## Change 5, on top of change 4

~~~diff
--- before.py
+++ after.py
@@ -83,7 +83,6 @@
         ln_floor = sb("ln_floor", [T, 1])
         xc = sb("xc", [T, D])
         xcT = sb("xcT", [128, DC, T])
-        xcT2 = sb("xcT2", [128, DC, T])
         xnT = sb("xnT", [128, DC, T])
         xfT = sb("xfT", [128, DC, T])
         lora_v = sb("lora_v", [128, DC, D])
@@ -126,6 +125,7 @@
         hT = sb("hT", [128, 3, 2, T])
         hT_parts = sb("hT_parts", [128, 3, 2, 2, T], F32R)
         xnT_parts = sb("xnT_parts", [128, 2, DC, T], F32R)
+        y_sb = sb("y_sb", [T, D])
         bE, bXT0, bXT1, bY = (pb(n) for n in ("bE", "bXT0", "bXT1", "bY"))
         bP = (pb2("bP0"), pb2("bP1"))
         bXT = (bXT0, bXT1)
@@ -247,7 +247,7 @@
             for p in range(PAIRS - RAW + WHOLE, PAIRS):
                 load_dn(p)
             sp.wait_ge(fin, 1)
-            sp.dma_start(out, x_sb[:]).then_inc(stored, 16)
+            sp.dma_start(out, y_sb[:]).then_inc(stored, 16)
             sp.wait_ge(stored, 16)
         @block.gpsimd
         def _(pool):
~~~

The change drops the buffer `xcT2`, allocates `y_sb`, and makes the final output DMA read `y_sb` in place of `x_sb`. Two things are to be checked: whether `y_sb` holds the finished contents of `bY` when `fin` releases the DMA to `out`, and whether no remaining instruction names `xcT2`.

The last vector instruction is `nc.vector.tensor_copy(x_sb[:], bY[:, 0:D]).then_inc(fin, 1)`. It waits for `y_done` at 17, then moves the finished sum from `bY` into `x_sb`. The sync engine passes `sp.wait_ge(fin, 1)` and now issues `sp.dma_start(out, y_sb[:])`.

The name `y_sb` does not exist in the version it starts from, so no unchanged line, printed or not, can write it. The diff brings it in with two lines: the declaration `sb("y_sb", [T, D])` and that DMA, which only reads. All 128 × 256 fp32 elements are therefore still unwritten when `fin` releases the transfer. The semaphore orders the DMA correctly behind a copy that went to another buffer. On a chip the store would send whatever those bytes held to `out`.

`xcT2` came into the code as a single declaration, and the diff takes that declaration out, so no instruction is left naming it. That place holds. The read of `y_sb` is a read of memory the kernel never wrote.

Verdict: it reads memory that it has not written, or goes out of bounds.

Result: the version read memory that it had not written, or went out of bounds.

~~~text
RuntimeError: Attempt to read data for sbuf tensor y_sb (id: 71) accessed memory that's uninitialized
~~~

----

▶ _Task brief_
Beginning with the opening line and ending with the final one, transcribe the material exactly.

▶ _Completed task_
## Change 5, on top of change 4

~~~diff
--- before.py
+++ after.py
@@ -83,7 +83,6 @@
         ln_floor = sb("ln_floor", [T, 1])
         xc = sb("xc", [T, D])
         xcT = sb("xcT", [128, DC, T])
-        xcT2 = sb("xcT2", [128, DC, T])
         xnT = sb("xnT", [128, DC, T])
         xfT = sb("xfT", [128, DC, T])
         lora_v = sb("lora_v", [128, DC, D])
@@ -126,6 +125,7 @@
         hT = sb("hT", [128, 3, 2, T])
         hT_parts = sb("hT_parts", [128, 3, 2, 2, T], F32R)
         xnT_parts = sb("xnT_parts", [128, 2, DC, T], F32R)
+        y_sb = sb("y_sb", [T, D])
         bE, bXT0, bXT1, bY = (pb(n) for n in ("bE", "bXT0", "bXT1", "bY"))
         bP = (pb2("bP0"), pb2("bP1"))
         bXT = (bXT0, bXT1)
@@ -247,7 +247,7 @@
             for p in range(PAIRS - RAW + WHOLE, PAIRS):
                 load_dn(p)
             sp.wait_ge(fin, 1)
-            sp.dma_start(out, x_sb[:]).then_inc(stored, 16)
+            sp.dma_start(out, y_sb[:]).then_inc(stored, 16)
             sp.wait_ge(stored, 16)
         @block.gpsimd
         def _(pool):
~~~

The change drops the buffer `xcT2`, allocates `y_sb`, and makes the final output DMA read `y_sb` in place of `x_sb`. Two things are to be checked: whether `y_sb` holds the finished contents of `bY` when `fin` releases the DMA to `out`, and whether no remaining instruction names `xcT2`.

The last vector instruction is `nc.vector.tensor_copy(x_sb[:], bY[:, 0:D]).then_inc(fin, 1)`. It waits for `y_done` at 17, then moves the finished sum from `bY` into `x_sb`. The sync engine passes `sp.wait_ge(fin, 1)` and now issues `sp.dma_start(out, y_sb[:])`.

The name `y_sb` does not exist in the version it starts from, so no unchanged line, printed or not, can write it. The diff brings it in with two lines: the declaration `sb("y_sb", [T, D])` and that DMA, which only reads. All 128 × 256 fp32 elements are therefore still unwritten when `fin` releases the transfer. The semaphore orders the DMA correctly behind a copy that went to another buffer. On a chip the store would send whatever those bytes held to `out`.

`xcT2` came into the code as a single declaration, and the diff takes that declaration out, so no instruction is left naming it. That place holds. The read of `y_sb` is a read of memory the kernel never wrote.

Verdict: it reads memory that it has not written, or goes out of bounds.

Result: the version read memory that it had not written, or went out of bounds.

~~~text
RuntimeError: Attempt to read data for sbuf tensor y_sb (id: 71) accessed memory that's uninitialized
~~~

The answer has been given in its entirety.